There was no time for spades and shovels, for the childish joy of digging up buried treasure. Kami sent her power into the earth, made it break into a tiny localized earthquake. She found herself sinking in swelling soil, and she scrabbled in the hole she had made, sent her thoughts down into the earth until she found something that was not earth, and then she followed her power with her fingers until her fingers found it too.

A little box, far too small for a coffin, the wood under Kami’s palms slick with a patina of slime. There was a symbol carved on the top of the box, but she could no longer make it out. She tried to undo the rusty catch: it broke off in her hand. When she opened the top of the box by force, it came off in pieces: Kami discarded the lid and looked at what lay at the bottom of the chest in her hands.

It was a pool of shimmering material. Kami remembered reading a book in Aurimere, listing the gifts given to the sorcerers. She remembered one item on the list now, very clearly: silk for Anne Lynburn’s shroud. But if Anne Lynburn had drowned in the river where her sister’s bells had been sunk, never to be seen again, her body had never been found.

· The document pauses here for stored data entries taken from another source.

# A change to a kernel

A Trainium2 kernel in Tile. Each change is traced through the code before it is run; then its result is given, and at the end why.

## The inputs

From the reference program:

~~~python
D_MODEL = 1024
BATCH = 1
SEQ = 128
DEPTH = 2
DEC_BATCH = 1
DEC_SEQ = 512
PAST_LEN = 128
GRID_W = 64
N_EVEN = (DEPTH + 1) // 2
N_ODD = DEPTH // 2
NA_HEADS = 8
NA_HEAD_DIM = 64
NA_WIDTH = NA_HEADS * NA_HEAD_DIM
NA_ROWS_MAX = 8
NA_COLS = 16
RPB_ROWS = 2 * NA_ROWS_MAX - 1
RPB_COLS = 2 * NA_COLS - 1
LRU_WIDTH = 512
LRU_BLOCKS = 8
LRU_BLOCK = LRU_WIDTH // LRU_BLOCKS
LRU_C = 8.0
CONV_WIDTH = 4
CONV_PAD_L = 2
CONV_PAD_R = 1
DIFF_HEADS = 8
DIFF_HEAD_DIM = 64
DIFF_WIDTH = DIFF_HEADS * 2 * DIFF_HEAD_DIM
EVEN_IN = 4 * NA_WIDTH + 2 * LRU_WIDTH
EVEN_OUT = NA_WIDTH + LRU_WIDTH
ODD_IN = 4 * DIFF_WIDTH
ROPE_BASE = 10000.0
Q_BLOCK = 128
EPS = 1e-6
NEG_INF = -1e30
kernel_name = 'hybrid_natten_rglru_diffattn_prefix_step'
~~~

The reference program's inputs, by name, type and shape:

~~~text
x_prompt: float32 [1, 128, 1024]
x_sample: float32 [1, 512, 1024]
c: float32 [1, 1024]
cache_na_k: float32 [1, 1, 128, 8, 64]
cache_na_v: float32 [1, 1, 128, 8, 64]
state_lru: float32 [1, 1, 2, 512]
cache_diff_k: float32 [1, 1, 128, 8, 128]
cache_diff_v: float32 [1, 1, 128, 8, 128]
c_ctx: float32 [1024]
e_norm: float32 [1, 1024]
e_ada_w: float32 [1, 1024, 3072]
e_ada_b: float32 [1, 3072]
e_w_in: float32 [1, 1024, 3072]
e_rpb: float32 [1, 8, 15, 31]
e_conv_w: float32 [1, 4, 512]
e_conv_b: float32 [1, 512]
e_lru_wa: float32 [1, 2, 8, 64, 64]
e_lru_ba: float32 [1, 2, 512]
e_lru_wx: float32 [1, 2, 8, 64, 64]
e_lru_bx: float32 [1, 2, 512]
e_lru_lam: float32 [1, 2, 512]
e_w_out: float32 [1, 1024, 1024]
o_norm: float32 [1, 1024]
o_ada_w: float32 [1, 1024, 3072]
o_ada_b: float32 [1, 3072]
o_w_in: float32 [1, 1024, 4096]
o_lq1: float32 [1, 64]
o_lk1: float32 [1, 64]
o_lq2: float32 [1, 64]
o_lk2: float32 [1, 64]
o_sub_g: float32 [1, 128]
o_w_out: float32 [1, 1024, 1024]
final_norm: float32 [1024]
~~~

Her shroud had been used for another purpose.

The spelled silk was like finding a pearl in the heart of the oyster, glowing in the muck and silt of the bottom of the sea. It looked fresh and new as if it was a second away from being laid on a bride’s shining hair.

Kami wondered at the love and loss that had been put into this enchantment, to keep it shining after centuries buried in the dark. She touched it, and something rustled under her hand. She drew back a layer of material, and she heard Holly let out a soft sound near her ear: surprise as much as triumph.

Lying in the pool of cool white silk at the bottom of the rotted ancient box was a letter. The paper was yellow as old bones and the ink was faded as brown as old blood, but it was written by Elinor Lynburn, and it told Kami everything she had been aching to know.

To the Lynburn who discovereth this last relic of Anne Lynburn, I leave a story and a warning.

Our need was dire. Our good king Richard was dead, to the great heaviness of the town. The soldiers of the usurper king marched themselves upon the town we had taken a holy oath to protect. Through mist and enchantment the soldiers came marching, and ere they reached us we acted to keep our vows.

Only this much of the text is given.